The questions about China’s steady climb towards high income

Author: Yiping Huang, Peking University

When its GDP per capita hit almost US$7500 in 2014, China entered the middle income stage of economic development. Relatively few countries that have made middle income status in the past three or four decades have graduated to high-income status, or achieved per capita incomes over US$16,000.

Now the Chinese economic slowdown has raised questions about whether China will be able to continue its steady economic growth to avoid this middle income trap in the coming decade.

Shoppers walk past a row of mannequins at a shopping mall in Yinchuan in northwestern China's Ningxia Hui autonomous region on 11 October 2015. (Photo: AAP)

Whether China makes the transition to high income status is probably one of the most important economic questions facing the world today. Success can lift the living standards of 1.4 billion people. Failure may lead to economic and social instability in China and the world could lose one-third of its global economic growth engine.

Economists are divided on the subject. While some predict that China will join the high-income club by around 2020, others argue that the prevailing pattern of regression to the mean in cross-country growth rates should create substantial doubt about extrapolative forecasts of China’s growth, and anticipate that there is a significant risk of a major growth slowdown in the next decade.

There are currently two economic cycles leading to slower growth in China’s economy. The first is a typical shorter-term macroeconomic cycle. Following recent aggressive monetary and fiscal policy expansion, the macroeconomic cycle may bottom-out during the second or the third quarter of 2015. But this will likely be temporary and short-lived. The longer-term structural transition is likely to continue to push trend growth lower until new leading industries are well established to take the economy to the next level.

Some new industries are already forming, such as online shopping, express delivery, large machinery equipment and heavy trucks. But these are not yet ready to replace leading industries of the past, particularly in the labour-intensive manufacturing export sector and the heavy industry investment goods producers. And it will take more than a couple of years before they can begin to do so.

More worrying than the growth slowdown is weakening productivity, which underlines the unsustainability of China’s current model. Continuing strong economic growth requires a transformation of the current growth model. Often characterised by strong growth with serious structural imbalances, the current model has its root in China’s transition strategy, with its two dual-track approaches. The first dual-track is between state-owned enterprises (SOEs) and non-SOEs, while the second is between product and factor markets. The continuous protection of SOEs ensured social and economic stability during the early stage of reform but also had negative social, financial and fiscal consequences.

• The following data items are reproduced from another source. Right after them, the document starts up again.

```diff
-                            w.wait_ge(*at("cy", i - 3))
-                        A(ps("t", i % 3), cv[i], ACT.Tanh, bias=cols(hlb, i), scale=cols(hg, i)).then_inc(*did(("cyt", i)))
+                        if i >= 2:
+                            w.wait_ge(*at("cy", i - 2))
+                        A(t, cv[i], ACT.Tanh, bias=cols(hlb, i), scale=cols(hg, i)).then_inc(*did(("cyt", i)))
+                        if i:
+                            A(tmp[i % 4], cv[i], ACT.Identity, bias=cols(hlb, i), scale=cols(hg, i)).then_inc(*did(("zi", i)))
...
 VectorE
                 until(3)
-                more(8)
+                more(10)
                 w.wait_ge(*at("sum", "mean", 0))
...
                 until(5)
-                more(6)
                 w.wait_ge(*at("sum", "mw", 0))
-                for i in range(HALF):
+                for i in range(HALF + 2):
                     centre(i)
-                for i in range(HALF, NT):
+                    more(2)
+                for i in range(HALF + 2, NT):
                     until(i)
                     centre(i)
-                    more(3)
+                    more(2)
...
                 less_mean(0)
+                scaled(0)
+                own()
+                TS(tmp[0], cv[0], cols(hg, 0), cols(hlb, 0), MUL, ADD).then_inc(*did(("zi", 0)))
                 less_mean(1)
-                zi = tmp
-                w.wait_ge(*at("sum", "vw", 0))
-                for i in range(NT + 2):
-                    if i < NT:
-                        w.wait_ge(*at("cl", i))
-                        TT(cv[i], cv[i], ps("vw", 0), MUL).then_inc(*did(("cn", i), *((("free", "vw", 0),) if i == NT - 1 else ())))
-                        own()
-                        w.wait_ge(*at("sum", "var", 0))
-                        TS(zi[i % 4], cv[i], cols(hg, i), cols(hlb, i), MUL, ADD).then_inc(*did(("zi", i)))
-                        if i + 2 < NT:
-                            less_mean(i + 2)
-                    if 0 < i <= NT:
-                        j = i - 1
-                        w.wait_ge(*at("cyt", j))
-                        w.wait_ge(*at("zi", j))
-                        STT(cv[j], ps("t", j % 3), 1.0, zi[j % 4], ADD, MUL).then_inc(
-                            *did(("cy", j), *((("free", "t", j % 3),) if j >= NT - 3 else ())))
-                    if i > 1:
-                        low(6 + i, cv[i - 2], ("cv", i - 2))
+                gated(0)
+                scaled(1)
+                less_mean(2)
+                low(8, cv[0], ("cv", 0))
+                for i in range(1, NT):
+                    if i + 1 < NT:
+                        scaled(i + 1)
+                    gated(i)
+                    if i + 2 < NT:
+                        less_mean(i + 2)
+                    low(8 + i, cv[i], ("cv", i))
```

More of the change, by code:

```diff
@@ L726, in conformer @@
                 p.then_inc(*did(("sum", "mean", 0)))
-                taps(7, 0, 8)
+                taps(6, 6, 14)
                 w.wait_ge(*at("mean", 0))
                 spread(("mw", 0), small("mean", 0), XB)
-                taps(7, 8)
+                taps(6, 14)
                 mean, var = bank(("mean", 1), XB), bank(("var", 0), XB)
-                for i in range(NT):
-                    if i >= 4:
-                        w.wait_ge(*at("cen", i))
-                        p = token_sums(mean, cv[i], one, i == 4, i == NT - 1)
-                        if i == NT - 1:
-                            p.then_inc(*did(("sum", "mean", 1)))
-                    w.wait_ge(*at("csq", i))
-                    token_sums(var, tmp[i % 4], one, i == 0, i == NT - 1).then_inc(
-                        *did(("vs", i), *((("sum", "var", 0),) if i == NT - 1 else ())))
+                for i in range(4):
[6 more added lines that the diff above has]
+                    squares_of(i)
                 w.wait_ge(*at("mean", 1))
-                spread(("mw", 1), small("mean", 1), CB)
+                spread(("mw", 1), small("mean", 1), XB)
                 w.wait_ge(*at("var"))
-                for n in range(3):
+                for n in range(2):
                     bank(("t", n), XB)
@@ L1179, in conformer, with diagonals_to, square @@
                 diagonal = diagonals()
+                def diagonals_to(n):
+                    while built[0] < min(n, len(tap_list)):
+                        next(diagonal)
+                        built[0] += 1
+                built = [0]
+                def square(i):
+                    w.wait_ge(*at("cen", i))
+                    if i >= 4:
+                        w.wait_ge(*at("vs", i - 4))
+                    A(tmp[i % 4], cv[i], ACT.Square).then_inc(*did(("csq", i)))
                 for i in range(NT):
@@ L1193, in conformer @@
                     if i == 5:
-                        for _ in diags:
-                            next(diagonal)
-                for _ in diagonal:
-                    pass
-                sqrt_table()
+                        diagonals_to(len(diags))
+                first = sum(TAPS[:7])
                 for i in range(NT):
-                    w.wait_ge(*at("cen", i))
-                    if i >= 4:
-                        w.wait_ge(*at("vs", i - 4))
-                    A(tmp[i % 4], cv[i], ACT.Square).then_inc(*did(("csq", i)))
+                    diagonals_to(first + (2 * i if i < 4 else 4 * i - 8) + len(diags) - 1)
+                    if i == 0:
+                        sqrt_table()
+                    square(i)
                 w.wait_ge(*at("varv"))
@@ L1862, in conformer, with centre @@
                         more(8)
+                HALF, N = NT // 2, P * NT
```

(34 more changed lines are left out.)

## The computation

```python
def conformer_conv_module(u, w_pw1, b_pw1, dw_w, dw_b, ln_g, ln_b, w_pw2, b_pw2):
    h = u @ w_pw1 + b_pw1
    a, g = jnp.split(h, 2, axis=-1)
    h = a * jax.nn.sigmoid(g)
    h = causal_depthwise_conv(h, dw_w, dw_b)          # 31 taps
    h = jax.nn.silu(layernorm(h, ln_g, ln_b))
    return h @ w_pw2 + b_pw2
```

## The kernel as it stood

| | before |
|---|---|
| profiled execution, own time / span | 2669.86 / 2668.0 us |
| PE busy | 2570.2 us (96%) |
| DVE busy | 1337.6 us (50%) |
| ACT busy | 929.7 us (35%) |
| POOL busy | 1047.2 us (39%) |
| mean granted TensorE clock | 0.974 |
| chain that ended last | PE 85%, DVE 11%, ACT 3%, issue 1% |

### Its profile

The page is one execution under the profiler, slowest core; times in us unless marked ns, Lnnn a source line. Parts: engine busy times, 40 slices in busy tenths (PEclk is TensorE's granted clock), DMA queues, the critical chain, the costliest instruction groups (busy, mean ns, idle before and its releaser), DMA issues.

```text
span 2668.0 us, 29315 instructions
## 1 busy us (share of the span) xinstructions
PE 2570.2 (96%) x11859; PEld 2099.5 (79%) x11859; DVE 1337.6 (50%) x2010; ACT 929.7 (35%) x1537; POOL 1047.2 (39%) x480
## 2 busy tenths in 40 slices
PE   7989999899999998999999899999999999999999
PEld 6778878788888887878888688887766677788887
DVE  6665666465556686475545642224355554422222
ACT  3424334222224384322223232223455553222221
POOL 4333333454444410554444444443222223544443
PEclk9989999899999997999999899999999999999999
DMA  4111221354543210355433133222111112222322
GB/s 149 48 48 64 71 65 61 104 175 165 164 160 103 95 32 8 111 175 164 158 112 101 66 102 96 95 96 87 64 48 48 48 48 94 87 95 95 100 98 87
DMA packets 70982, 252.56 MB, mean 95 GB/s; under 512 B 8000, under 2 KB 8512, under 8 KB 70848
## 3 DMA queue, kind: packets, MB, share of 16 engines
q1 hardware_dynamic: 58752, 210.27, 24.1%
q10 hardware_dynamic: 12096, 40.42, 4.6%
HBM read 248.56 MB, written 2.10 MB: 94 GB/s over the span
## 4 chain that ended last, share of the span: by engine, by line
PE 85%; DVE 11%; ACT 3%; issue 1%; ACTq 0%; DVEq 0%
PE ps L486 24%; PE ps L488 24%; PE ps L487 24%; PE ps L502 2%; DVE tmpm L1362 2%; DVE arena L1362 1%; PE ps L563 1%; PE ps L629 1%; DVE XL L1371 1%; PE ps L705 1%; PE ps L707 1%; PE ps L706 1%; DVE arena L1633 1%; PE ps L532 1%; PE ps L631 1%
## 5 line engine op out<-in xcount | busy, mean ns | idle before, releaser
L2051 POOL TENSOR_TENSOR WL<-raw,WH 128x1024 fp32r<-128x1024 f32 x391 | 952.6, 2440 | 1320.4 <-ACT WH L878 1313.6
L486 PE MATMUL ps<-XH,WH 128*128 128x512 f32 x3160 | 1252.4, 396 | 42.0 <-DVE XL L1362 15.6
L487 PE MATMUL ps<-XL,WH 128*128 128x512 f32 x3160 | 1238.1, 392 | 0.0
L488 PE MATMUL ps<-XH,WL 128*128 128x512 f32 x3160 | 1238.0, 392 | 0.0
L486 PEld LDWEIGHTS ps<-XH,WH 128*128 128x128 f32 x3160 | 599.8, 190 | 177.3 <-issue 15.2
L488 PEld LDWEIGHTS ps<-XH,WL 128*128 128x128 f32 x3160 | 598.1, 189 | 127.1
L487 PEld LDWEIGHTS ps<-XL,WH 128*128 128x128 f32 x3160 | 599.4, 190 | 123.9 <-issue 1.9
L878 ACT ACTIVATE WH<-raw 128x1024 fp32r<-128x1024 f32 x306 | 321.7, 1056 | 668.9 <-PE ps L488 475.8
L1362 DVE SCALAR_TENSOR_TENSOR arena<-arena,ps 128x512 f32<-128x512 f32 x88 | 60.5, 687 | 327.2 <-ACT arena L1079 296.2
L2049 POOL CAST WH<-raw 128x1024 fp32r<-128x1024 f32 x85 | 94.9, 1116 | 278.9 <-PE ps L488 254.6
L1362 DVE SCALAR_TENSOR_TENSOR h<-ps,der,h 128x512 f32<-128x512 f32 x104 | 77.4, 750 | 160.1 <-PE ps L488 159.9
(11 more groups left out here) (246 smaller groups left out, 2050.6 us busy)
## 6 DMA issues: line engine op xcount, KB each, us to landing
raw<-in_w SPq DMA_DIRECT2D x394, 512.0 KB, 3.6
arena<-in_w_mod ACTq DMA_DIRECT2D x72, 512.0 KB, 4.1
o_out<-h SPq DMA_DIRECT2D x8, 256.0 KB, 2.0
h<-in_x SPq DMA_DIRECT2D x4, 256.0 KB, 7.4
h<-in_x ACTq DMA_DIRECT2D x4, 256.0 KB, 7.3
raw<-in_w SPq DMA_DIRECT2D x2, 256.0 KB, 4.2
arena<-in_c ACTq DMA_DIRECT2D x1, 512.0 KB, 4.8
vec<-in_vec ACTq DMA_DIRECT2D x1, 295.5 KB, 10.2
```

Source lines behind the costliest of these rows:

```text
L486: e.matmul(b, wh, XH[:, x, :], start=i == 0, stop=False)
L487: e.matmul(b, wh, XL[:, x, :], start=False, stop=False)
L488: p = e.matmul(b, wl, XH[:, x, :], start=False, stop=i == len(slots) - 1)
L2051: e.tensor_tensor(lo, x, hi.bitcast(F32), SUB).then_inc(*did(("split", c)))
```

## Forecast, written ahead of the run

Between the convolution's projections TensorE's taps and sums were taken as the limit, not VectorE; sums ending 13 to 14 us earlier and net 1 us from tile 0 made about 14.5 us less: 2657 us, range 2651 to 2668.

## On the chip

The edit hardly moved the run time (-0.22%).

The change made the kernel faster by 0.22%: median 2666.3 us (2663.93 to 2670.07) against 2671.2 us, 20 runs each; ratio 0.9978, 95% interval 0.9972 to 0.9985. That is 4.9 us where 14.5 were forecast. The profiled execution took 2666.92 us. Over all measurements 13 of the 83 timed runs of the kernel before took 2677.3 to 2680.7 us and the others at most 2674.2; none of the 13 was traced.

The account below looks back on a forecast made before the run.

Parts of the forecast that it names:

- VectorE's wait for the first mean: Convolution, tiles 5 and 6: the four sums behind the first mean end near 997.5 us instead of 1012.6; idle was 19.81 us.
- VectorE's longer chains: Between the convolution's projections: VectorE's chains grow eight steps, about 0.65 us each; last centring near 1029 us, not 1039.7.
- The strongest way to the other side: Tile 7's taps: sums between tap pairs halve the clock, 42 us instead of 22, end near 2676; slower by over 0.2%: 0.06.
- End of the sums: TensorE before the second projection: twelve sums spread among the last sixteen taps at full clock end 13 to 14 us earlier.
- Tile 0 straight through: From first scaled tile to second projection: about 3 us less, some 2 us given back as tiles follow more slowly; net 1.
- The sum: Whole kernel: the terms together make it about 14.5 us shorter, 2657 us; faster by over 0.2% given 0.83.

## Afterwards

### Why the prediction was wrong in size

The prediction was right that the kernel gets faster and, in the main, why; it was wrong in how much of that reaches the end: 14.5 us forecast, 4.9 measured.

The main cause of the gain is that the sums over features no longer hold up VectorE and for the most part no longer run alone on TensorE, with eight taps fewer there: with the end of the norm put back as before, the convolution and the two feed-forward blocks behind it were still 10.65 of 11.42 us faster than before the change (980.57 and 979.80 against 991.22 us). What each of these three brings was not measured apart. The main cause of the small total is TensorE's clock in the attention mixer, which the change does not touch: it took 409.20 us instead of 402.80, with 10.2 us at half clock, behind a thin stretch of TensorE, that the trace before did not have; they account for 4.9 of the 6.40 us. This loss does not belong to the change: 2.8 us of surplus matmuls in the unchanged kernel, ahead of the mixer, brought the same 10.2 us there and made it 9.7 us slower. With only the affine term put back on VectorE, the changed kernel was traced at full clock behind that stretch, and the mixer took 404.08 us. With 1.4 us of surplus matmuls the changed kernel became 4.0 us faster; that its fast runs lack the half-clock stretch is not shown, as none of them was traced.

The need for SOE protection also gave rise to the second dual-track approach: factor market distortions. While depressing input costs, these distortions — including financial repression and energy price setting — are akin to subsidies to producers, investors and exporters but taxes on households. They explain why economic growth may been extraordinarily rapid but was also associated with growing structural imbalances, including the continuous rise in the GDP shares of exports and of investment, a falling consumption share, income inequality and waste of resources. Transforming the growth model requires completing the transition to a market economy and abandoning factor market distortions. And this in turn requires successful reform of the SOEs.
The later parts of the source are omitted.